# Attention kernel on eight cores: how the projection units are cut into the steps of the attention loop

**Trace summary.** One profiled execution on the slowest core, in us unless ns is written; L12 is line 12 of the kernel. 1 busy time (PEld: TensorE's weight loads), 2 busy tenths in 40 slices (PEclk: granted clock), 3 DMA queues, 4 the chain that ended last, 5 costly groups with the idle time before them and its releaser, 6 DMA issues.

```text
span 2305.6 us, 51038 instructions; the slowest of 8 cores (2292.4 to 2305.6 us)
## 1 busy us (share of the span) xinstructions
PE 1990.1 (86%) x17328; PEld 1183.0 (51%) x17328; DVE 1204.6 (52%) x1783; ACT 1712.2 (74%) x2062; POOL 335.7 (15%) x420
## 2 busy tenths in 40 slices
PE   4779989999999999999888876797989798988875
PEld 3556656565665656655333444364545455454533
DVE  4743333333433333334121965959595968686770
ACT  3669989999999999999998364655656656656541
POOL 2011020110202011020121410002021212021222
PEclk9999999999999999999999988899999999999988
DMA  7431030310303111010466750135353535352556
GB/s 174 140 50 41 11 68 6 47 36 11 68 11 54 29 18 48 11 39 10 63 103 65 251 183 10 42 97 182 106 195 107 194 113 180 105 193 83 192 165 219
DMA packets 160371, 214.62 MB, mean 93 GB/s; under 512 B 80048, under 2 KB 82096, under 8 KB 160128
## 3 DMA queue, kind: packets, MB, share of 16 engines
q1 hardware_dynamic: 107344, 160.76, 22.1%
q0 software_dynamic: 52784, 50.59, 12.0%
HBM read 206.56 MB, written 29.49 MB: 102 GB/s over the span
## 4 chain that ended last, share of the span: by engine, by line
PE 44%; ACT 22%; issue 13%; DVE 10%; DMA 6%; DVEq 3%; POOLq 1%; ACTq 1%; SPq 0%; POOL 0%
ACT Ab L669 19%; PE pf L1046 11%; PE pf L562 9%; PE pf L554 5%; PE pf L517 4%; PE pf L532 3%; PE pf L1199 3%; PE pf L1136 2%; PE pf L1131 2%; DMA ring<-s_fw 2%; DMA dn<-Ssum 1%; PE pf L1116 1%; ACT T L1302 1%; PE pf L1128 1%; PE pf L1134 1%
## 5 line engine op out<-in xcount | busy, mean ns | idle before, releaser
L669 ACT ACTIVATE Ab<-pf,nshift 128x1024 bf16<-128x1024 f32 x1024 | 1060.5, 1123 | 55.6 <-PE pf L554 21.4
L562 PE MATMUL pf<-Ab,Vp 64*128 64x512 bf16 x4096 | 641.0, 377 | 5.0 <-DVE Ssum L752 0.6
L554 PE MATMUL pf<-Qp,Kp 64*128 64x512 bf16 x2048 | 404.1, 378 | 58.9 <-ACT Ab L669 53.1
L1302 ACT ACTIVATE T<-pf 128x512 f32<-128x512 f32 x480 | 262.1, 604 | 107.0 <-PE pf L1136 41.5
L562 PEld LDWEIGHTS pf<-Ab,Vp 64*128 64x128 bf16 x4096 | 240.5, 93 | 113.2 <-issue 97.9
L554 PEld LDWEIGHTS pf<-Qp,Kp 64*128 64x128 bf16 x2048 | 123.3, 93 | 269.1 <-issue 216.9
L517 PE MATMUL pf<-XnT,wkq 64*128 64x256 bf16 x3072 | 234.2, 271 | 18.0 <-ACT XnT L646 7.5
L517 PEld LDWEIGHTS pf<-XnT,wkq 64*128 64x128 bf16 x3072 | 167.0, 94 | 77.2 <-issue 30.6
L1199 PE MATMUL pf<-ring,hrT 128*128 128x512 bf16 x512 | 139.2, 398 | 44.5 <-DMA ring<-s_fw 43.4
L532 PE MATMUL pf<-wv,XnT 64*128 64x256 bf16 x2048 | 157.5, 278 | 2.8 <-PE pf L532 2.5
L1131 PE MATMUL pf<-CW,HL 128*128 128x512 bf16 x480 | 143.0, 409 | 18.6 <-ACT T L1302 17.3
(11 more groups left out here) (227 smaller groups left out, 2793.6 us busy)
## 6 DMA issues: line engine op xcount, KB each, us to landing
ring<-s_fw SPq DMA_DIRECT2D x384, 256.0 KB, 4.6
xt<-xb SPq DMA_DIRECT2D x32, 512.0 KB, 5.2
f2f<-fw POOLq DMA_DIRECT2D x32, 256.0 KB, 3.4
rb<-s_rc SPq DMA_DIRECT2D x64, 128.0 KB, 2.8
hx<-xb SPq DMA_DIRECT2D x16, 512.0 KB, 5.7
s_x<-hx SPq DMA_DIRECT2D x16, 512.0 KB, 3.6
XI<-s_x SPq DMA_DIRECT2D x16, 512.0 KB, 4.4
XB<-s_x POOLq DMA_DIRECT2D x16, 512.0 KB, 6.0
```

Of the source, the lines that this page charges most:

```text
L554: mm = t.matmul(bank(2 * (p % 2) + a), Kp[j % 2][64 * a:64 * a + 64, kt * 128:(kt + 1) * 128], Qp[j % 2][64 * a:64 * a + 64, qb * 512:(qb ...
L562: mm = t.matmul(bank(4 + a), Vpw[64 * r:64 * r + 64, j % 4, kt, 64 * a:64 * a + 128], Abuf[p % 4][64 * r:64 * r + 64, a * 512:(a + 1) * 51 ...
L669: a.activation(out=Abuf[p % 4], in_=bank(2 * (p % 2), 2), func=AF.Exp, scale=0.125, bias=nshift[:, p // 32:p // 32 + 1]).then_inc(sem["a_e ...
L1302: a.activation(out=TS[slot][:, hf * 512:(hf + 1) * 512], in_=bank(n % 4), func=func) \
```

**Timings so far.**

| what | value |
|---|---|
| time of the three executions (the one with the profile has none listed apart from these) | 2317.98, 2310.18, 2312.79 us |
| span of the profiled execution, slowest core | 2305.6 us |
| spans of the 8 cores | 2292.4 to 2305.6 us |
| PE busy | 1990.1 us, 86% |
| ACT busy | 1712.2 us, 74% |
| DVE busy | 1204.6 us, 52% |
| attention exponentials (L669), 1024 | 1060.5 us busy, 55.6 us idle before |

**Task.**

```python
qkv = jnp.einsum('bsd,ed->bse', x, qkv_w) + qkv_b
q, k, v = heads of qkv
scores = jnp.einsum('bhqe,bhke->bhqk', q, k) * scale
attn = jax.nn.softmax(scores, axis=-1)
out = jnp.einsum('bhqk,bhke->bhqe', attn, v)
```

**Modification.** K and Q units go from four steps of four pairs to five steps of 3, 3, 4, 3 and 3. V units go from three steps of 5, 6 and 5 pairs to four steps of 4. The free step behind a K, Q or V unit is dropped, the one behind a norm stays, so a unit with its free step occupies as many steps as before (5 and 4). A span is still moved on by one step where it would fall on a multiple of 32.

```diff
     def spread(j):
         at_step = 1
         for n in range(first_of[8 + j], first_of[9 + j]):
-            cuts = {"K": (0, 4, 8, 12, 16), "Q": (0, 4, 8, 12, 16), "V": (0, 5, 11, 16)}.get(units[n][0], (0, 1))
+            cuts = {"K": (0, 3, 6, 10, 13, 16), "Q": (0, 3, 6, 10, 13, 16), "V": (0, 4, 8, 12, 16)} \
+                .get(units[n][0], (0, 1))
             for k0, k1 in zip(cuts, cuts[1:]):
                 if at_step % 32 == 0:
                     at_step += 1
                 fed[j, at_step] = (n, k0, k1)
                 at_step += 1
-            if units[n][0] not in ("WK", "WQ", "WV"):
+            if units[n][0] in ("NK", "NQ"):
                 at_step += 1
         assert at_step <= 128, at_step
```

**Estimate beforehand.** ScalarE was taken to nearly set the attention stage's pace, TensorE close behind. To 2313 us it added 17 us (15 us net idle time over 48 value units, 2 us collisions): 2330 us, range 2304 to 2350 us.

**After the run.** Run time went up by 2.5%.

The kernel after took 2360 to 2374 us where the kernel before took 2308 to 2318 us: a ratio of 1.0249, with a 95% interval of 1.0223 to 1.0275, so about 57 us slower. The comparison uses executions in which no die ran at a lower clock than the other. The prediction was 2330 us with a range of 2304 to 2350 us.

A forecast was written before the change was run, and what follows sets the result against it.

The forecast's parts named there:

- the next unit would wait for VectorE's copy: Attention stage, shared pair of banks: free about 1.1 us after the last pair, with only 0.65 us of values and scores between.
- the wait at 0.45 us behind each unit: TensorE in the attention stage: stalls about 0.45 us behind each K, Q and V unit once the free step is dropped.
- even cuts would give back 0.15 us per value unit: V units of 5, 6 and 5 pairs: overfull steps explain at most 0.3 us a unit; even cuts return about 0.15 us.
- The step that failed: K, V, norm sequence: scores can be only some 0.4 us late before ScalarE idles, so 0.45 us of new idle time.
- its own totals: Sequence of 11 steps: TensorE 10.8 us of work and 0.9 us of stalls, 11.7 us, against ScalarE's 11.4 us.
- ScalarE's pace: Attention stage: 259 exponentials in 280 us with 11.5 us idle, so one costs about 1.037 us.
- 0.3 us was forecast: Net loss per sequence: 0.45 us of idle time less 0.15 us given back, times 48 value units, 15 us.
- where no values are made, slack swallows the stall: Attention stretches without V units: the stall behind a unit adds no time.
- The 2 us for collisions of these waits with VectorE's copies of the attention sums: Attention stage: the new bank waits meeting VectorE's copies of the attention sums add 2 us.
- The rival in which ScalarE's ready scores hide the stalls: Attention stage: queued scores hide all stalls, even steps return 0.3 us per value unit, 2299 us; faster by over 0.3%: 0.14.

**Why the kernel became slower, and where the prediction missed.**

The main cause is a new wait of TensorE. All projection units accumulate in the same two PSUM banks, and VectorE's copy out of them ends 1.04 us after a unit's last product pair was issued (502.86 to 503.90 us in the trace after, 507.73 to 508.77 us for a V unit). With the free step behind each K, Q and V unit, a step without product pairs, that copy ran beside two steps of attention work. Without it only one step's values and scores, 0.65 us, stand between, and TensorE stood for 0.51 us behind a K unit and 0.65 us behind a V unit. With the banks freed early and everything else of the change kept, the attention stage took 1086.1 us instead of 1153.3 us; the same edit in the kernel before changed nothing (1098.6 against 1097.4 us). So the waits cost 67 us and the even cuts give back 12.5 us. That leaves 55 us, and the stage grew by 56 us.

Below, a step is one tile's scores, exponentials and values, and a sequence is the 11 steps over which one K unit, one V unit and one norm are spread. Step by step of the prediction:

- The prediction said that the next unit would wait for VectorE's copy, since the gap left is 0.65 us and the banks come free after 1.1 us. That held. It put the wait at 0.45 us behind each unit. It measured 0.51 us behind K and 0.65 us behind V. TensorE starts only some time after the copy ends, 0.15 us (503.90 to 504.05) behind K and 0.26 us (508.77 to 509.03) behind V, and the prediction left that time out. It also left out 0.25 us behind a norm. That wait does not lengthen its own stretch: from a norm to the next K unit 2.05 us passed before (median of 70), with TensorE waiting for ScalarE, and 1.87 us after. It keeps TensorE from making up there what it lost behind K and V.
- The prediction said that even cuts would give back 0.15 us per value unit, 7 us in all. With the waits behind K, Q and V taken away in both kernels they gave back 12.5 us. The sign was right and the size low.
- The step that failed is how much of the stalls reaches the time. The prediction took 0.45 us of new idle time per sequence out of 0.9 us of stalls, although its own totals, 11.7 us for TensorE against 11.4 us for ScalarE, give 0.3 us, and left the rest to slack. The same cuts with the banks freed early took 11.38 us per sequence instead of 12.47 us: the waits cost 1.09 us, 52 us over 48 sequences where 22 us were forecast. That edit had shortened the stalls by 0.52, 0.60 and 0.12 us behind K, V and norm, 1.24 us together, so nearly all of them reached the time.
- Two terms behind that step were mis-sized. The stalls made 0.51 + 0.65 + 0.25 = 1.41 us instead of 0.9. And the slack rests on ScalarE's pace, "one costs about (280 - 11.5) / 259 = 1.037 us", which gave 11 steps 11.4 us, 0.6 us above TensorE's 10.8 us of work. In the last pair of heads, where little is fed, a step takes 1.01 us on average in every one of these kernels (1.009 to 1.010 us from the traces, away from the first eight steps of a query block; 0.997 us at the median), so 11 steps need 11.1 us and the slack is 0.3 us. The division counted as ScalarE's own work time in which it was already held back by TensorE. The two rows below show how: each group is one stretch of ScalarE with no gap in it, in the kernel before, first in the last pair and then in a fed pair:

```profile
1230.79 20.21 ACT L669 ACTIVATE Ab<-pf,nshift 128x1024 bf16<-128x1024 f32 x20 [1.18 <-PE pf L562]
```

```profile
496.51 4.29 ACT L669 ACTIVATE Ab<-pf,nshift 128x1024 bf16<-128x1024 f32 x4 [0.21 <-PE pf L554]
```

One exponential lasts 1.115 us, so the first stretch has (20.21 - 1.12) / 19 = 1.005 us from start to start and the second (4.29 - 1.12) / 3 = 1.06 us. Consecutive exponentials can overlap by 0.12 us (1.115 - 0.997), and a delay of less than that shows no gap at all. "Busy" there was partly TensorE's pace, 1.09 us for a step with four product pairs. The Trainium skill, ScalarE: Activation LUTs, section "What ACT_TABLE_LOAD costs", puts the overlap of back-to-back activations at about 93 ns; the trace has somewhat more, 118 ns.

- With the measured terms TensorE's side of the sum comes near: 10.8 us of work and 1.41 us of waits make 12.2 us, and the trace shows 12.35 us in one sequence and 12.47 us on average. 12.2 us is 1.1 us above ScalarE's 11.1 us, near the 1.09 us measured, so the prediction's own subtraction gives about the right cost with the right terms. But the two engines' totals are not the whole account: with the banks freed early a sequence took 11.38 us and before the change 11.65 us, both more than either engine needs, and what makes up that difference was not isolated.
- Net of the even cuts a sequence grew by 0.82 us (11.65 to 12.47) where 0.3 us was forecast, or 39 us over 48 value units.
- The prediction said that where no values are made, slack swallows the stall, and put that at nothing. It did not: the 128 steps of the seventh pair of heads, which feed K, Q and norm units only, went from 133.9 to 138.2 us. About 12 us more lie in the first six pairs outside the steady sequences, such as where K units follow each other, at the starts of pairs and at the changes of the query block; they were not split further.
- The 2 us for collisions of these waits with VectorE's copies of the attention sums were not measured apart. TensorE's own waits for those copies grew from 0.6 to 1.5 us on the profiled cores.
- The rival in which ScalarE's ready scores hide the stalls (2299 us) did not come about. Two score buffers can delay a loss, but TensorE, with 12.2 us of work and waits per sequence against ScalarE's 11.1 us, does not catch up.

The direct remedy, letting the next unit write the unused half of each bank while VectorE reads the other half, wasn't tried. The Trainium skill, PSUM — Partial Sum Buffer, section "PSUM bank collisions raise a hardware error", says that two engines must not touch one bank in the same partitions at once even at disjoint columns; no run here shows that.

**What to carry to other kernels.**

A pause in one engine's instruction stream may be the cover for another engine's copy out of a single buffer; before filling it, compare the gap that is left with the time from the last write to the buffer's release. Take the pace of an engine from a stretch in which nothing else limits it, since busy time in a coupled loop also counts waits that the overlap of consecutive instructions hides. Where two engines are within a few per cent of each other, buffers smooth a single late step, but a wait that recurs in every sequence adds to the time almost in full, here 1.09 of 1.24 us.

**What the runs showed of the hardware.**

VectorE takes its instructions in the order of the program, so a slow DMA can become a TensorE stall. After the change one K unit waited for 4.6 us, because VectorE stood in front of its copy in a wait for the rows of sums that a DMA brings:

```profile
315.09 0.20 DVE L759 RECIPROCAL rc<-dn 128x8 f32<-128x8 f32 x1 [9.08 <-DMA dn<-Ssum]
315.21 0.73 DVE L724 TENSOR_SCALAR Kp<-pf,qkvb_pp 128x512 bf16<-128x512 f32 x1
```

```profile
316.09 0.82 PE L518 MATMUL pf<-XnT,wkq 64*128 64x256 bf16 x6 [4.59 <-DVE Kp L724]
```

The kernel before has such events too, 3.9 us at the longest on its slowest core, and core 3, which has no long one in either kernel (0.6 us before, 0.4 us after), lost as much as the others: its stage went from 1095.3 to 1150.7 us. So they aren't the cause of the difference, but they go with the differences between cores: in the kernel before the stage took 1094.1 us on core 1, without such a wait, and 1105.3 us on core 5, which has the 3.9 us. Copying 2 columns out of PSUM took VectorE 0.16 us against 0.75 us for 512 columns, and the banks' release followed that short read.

GOAL OF THE EXERCISE
Scan the records for the string "Abuf". Copy each line in which it appears.

TASK ANSWER
L562: mm = t.matmul(bank(4 + a), Vpw[64 * r:64 * r + 64, j % 4, kt, 64 * a:64 * a + 128], Abuf[p % 4][64 * r:64 * r + 64, a * 512:(a + 1) * 51 ...
L669: a.activation(out=Abuf[p % 4], in_=bank(2 * (p % 2), 2), func=AF.Exp, scale=0.125, bias=nshift[:, p // 32:p // 32 + 1]).then_inc(sem["a_e ...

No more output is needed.